What I have achieved so far:
CoreMotion API gives userAcceleration, which (afaik) is the acceleration that the user is giving to the device or the acceleration of device in some direction (x, y or z) with out considering the gravity so what I can do is: store, let's say, previous 5-6 values of acceleration parameters and can check where any of them hits large negative value, which basically represents the sudden deceleration.
But this solution is not very optimal, I think I need to somehow detect the freefall/downwards motion of the device too first. Any idea how to approach this problem?
UPDATE:
Thanks Misch for sharing your approach. I was not at all thinking about total acceleration. I did exactly what you said:
"You would however have to test yourself, what means "total acceleration corresponds
approximately to earth acceleration" and "for some time" in your case."
The acceleration value is actually in G's so I tested the "total acceleration" values with in range of 0.9 - 1.1. And I checked them over some time, initially I checked four consecutive values when updateInterval is set to 1/20.0. For now I have relaxed the condition of consecutiveness a little.
Here's a sample output:
Acceleration = 0.090868
Acceleration = 0.074473
Acceleration = 0.159797
Acceleration = 1.157513
Acceleration = 1.224588
Acceleration = 1.036272
Acceleration = 0.914698
Acceleration = 0.904093
Acceleration = 0.941516
Acceleration = 0.046362
Acceleration = 0.045109
Acceleration = 0.060045
I think, I still have to keep on testing and adjusting values. If you have any optimization in mind kindly do share, I know in order to help you'd need to see the many samples of freefall acceleration values. For now I am thinking to:
round off the values of acceleration to 3 decimal places and play with the acceleration range I am using.
May be check if, after the freefall condition is met, total acceleration value suddenly goes down.
Do you think the acceleration values I have quoted are a bit noisy?
To Q2:
Checking for large negative values does not tell you whether the phone is being dropped.
First, the user could just move the phone with a rapid gesture, this would also result in a large (maybe negative) value.
Secondly, the phone could fall in another direction than you imagine, and therefore, the acceleration could be positive, although the phone is moving towards the ground.
You could just calculate the total acceleration (a = sqrt(ax^2 + ay^2 + az^2)) and check whether this total acceleration corresponds approximately to earth acceleration (9.81). The phone is falling if the acceleration corresponds to earth acceleration for some time.
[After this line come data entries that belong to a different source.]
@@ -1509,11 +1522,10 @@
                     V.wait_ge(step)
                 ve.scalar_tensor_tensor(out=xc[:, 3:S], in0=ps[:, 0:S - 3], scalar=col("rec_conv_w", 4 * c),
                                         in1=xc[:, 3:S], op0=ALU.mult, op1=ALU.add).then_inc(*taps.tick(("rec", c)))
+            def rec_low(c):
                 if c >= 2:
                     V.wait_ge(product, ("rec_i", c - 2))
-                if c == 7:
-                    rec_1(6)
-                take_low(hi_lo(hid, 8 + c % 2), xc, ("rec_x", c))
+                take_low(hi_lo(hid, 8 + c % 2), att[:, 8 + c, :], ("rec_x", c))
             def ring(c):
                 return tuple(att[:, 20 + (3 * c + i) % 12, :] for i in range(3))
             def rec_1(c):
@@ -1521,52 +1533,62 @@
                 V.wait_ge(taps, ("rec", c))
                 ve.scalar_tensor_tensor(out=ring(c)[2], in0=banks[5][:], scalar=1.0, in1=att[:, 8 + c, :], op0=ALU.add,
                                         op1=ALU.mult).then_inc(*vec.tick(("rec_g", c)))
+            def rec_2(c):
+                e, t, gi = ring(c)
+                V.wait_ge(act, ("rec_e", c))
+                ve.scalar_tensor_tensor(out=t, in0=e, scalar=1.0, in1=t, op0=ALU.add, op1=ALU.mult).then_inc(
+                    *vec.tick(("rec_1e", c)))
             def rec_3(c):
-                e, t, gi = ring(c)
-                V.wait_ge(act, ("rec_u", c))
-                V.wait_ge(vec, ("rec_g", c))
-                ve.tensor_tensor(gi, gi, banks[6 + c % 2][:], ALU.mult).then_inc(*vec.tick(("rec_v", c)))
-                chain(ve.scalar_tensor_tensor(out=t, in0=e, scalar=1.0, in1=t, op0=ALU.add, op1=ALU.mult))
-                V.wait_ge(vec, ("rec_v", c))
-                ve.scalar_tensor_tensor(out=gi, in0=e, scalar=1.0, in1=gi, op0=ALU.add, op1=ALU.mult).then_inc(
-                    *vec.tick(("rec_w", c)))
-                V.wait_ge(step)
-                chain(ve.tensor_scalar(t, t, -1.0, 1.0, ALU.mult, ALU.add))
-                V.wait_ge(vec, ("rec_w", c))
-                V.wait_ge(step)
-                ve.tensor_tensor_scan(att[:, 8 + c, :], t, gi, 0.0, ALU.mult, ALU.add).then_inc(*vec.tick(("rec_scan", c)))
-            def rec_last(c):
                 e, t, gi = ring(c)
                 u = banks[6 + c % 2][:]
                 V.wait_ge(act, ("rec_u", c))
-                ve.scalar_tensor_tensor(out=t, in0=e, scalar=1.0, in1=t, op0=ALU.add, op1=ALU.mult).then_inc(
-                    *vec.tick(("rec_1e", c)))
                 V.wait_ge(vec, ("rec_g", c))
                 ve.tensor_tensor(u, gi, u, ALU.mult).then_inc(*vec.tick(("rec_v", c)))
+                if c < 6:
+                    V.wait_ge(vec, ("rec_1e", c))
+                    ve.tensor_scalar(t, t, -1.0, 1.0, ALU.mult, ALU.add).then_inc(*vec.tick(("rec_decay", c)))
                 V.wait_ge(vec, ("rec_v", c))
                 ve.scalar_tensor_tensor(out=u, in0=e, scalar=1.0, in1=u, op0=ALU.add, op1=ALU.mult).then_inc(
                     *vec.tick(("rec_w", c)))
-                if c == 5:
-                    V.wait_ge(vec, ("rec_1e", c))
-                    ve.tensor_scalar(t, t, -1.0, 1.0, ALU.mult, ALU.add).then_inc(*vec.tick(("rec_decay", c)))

You would however have to test yourself, what means "total acceleration corresponds approximately to earth acceleration" and "for some time" in your case.
The physics behind this:
Let's assume you drop your phone in a way, that the y axis of the phone shows upwards. Then the x and z accelerations will be 0 and the y acceleration will be like this:
The acceleration will be 0 in the beginning, will then reach -9.81 the moment, you release your phone. Then it will hit the ground, which you see in the small acceleration peak, and then the acceleration is zero again.
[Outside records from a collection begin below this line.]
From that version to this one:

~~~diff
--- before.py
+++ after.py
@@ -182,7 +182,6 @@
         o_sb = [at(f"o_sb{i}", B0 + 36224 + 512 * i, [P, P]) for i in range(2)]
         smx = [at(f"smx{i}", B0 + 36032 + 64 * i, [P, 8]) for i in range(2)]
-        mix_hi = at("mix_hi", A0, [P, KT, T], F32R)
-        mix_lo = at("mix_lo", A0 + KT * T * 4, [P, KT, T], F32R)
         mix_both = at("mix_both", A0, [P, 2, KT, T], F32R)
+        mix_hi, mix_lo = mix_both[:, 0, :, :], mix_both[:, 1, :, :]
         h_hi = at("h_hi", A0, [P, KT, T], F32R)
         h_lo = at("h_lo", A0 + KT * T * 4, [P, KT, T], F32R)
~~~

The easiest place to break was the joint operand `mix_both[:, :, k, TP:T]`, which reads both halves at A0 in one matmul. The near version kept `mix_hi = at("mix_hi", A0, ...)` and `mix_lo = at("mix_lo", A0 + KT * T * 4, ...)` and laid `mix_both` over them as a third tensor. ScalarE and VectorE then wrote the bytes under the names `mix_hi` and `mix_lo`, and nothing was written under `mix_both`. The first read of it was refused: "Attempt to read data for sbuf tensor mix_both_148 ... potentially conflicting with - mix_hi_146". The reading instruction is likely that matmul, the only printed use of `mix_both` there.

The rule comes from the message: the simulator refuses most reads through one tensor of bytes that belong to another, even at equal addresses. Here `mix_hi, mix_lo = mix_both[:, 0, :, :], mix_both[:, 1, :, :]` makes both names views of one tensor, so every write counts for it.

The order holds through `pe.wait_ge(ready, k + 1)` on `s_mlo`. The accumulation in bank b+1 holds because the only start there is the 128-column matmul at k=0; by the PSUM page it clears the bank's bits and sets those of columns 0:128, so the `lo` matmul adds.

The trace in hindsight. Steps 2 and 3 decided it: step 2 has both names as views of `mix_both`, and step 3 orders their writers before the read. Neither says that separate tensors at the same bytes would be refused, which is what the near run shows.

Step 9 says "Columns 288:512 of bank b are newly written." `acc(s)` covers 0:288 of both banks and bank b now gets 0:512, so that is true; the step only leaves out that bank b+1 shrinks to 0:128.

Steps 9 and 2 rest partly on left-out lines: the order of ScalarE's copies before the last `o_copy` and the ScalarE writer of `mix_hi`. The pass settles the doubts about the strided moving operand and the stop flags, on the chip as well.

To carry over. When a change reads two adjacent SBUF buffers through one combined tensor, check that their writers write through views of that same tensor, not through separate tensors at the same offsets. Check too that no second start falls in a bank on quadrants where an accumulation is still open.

However you can't use only the acceleration in y direction, because your phone may fall in a different angle.
So you have to watch the total acceleration of your phone:
Here you don't see a negative acceleration anymore. However, here it doesn't matter anymore in which direction your phone is facing, as a free fall will always be characterized by an acceleration of 9.81.
To your edits:
1. Why would you want to round off the values of acceleration to 3 decimal places? If you test 0.9 < x < 1.1, it doesn't matter if x is 0.914698 or 0.915.
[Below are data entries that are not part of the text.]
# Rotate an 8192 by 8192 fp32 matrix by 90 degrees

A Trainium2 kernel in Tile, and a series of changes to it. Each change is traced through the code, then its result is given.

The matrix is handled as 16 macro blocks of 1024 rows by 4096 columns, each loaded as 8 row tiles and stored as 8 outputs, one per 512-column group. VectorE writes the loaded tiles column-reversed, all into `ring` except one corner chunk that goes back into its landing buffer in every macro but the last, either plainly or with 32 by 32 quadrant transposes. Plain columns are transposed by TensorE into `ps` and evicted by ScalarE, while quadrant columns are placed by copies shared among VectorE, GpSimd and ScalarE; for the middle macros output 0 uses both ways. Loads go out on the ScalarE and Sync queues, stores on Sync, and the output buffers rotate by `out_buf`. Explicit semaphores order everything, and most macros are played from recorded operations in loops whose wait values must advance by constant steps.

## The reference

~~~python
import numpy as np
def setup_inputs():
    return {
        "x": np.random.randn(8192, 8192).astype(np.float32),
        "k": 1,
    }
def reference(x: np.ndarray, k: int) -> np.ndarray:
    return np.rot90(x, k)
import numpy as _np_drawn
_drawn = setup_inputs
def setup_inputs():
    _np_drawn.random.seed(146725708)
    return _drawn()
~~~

2. What if someone drops the phone but then catches it again, so the total acceleration does not necessarily have to go down again. Additionally, there should be a large acceleration value (a sudden deceleration) the moment the phone hits the floor. Maybe the reason one does not see this in your values is that it is so short, that it falls between two consecutive measurements. However this could be measured, so don't suppose that immediately after the free fall, the acceleration should decrease again.